US government slaps hefty antidumping duties on Sasol
• 414% penalty for dumping in effect keeps acetone exports out of market
The US government has imposed antidumping duties on acetone from SA, adding to the already extensive woes of oil and chemicals group Sasol.
After an investigation into dumping, the US imposed a 414% duty on SA’s acetone exports. Acetone is used as a solvent in the manufacturing of plastics and synthetic fibres. It thins polyester resin and is an ingredient in cleaning tools, paints and varnishes.
Sasol will bear the burden of the decision as it is the only SA manufacturer of acetone, which is produced as part of the value chain from its synthetic fuels production at its Secunda plant.
The antidumping move against the oil and chemicals group is just another thing that has gone wrong for Sasol, as it is dwarfed by its other problems. More prominently, the effect of Covid-19 and a stand-off between Saudi Arabia and Russia has sent oil and chemicals prices crashing and has wiped R25bn off Sasol’s market value in the past 10 days.
The hefty US duty was imposed on February 6 and was ratcheted up from a provisional duty of 45.85% after Sasol withdrew its defence, in which it argued that its acetone is not comparable with that produced in the US as it does not contain benzene. The duty will remain in force until February 2025 and this, paired with its magnitude, means the US acetone market is closed indefinitely to Sasol, said spokesperson Alex Anderson.
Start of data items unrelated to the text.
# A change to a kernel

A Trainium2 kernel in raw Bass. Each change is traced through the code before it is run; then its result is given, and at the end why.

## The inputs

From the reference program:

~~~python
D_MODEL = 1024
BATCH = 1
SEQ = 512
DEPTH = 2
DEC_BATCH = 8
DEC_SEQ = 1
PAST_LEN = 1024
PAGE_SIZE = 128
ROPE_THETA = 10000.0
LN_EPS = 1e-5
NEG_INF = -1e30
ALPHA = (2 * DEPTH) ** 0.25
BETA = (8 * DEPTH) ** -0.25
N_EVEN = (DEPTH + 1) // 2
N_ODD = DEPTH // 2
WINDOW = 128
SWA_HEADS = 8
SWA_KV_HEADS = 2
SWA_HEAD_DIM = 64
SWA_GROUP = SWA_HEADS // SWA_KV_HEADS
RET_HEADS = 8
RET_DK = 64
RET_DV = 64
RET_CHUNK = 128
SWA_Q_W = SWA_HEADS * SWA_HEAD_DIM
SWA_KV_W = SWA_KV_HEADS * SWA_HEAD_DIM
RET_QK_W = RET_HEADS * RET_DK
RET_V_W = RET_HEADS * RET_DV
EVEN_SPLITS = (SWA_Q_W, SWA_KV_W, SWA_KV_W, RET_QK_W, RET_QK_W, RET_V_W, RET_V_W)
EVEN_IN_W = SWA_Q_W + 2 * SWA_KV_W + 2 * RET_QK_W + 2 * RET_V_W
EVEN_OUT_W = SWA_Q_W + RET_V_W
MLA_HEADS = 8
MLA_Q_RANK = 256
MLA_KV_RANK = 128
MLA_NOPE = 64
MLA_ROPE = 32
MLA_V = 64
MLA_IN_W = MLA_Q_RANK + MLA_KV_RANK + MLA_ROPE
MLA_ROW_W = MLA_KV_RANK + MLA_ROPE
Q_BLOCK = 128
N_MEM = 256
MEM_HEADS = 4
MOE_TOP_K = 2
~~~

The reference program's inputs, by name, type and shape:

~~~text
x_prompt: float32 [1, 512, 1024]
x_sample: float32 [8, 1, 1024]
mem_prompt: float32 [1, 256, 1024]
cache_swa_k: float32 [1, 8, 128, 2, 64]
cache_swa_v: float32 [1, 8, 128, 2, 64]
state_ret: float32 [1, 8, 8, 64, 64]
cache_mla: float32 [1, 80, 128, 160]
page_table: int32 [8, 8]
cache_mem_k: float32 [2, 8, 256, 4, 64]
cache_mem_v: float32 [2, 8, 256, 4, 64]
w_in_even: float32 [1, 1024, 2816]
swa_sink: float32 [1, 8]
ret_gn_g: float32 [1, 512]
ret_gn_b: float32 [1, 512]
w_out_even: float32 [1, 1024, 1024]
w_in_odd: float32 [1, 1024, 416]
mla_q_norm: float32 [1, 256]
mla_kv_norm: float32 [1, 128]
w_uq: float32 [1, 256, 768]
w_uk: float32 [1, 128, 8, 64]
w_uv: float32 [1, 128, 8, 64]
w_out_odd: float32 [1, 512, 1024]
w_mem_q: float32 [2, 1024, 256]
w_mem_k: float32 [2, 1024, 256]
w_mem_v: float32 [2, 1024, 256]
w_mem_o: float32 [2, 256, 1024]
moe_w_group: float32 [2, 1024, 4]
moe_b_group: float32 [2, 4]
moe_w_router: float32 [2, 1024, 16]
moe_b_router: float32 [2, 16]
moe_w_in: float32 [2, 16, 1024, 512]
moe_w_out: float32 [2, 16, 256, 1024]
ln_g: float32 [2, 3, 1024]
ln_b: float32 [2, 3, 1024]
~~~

However, the decision will have no operational or financial effect on the business, he said.
“Sasol has a diverse international portfolio of customers and while it is unfortunate for the company to lose our position in the US, there are other regions and customers who are receptive to buying more volumes from Sasol.”
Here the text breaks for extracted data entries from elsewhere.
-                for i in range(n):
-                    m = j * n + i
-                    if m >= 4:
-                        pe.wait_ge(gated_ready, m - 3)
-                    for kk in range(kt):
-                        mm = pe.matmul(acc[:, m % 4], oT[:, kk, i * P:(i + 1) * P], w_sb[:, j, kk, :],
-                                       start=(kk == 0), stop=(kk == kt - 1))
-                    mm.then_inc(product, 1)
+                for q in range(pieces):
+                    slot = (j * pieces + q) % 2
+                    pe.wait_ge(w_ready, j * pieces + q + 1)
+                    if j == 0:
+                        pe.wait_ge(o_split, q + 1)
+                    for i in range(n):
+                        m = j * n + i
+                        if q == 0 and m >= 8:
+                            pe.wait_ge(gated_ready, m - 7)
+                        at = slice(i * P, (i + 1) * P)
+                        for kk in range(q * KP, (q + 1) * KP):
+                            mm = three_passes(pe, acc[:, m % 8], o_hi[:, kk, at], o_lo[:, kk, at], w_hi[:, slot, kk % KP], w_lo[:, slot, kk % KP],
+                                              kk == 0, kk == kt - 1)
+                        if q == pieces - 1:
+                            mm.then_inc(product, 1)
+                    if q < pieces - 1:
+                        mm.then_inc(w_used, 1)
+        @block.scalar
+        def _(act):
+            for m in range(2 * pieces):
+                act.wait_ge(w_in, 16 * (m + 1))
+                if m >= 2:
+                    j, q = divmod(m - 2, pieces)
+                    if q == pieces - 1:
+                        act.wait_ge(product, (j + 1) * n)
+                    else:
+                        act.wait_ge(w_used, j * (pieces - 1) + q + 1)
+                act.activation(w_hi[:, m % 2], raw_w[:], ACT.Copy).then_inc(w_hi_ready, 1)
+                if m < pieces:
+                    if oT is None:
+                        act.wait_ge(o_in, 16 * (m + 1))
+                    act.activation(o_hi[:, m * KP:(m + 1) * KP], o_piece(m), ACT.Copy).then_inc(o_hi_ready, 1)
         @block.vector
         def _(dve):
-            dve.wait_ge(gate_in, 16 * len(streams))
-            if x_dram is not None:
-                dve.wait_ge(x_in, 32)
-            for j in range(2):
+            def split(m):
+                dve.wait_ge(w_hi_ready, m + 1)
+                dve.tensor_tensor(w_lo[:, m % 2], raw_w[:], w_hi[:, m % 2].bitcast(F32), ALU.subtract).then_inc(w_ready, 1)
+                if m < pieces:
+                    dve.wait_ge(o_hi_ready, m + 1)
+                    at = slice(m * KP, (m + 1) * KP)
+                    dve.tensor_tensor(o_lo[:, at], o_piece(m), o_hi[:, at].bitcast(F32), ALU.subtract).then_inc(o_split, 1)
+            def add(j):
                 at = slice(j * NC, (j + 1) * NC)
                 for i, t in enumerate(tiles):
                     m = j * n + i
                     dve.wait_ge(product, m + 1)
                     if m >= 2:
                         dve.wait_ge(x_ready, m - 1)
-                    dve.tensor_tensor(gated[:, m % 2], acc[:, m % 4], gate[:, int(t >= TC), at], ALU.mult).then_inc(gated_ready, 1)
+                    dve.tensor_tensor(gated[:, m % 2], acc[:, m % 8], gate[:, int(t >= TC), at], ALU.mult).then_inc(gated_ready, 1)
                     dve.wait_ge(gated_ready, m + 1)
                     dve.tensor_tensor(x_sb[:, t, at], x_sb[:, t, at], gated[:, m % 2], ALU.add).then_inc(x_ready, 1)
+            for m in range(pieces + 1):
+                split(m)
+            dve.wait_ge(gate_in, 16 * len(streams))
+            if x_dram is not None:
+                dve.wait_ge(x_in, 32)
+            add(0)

But according to Donald MacKay, a director of XA International Trade Advisers, the effects are already being felt. Export volumes of acetone from
SA to the US have been dropping since the case was initiated and their value has fallen from R237m in 2017 to R110m in 2019. The US antidumping move was
FLEETWOOD GROBLER logical, he said, given the retrospective nature of US trade law, which allows it to levy penalties on imports after the fact.
Meanwhile, volumes from
SA to Belgium and Singapore have increased, and SA is now the largest source of acetone to the latter, though at a much reduced price.
Sasol has managed to maintain a total export volume of 75,000 tonnes per annum from 2017 to 2019. However, in 2017 it was being paid R738m for 75,000 tonnes and in 2019 it received R438m for the same volume, MacKay said. The R300m difference is not insignificant considering Sasol’s earnings for 2019 were R6bn.
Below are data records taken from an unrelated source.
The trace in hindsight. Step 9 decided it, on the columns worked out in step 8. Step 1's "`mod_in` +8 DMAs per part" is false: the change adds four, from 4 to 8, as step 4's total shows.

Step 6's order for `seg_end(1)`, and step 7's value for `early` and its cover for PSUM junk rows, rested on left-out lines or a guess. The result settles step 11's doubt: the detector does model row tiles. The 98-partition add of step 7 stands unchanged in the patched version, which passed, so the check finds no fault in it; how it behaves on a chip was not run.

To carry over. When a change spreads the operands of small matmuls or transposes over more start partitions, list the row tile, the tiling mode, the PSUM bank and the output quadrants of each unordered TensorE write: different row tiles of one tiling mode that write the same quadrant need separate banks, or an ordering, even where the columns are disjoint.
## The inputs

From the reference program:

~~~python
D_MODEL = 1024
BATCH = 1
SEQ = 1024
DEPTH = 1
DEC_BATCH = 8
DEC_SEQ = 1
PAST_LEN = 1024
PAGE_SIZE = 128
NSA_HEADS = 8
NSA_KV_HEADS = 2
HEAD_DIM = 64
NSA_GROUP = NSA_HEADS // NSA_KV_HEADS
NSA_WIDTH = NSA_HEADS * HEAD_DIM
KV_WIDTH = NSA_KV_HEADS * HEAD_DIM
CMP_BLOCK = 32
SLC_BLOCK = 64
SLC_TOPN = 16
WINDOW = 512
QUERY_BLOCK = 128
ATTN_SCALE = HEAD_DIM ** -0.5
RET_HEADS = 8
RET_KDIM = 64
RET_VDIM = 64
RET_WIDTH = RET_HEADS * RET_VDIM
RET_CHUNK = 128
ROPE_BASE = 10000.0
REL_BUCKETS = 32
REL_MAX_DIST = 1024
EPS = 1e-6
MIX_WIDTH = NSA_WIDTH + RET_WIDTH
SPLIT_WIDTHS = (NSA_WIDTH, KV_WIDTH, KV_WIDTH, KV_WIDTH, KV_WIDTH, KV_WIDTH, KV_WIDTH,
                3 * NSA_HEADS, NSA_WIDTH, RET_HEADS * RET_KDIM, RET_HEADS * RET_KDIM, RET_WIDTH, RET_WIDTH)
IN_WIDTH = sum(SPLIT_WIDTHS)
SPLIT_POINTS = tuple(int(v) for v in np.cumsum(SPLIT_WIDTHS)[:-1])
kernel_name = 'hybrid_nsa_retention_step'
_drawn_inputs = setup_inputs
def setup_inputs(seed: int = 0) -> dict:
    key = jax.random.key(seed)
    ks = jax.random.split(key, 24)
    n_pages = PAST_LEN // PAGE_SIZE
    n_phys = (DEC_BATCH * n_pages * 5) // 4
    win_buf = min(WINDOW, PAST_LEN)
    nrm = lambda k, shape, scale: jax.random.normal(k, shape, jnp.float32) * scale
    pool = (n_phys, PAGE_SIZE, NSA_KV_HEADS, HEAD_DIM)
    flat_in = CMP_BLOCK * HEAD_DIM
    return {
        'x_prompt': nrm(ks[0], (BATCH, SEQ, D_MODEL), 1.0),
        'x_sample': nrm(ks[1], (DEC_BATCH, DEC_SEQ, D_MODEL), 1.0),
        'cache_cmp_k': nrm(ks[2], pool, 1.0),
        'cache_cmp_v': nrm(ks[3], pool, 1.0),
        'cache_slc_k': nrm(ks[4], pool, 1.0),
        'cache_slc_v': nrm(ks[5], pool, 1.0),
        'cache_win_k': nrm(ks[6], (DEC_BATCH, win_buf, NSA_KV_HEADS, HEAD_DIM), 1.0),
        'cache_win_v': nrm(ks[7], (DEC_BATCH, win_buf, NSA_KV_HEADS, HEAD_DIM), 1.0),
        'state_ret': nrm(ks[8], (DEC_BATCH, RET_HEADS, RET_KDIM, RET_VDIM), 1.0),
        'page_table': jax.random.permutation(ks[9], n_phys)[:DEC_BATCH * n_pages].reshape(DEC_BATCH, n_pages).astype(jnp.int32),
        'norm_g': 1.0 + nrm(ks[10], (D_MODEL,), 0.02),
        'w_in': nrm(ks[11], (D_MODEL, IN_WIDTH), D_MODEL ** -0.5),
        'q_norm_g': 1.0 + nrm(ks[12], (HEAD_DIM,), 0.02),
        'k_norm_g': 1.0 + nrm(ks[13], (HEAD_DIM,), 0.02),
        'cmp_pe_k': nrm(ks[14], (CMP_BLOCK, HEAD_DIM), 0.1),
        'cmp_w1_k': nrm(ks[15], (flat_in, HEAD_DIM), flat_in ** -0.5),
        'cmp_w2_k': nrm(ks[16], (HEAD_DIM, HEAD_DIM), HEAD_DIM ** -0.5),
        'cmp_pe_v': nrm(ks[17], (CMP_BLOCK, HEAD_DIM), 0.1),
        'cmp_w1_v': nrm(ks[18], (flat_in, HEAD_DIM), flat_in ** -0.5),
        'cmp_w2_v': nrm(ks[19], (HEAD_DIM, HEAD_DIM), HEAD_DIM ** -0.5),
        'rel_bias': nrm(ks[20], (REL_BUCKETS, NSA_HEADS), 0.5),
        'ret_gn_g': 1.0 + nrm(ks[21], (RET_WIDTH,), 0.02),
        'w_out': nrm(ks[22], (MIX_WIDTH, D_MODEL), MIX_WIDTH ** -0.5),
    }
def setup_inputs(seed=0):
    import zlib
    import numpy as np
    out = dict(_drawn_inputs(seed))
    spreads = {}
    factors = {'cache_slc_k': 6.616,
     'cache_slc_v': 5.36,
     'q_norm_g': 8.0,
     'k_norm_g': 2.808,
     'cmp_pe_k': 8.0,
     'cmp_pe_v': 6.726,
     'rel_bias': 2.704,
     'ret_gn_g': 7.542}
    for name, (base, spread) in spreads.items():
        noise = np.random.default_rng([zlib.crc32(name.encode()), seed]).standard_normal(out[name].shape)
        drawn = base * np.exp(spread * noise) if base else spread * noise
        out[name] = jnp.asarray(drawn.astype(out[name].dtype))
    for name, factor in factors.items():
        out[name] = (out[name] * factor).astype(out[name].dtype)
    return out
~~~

Anderson, however, said that acetone is a commodity chemical and prices therefore change all the time.
“The price is also impacted by several other price factors, such as that of propylene, crude oil, etc, not to mention demand and supply,” he said.
MacKay said: “The low price to Belgium and Singapore very likely means this is being dumped, raising the possibility of further actions against SA.” Sasol’s acetone exports from SA are also subject to antidumping duties in India, which were originally implemented in 2008.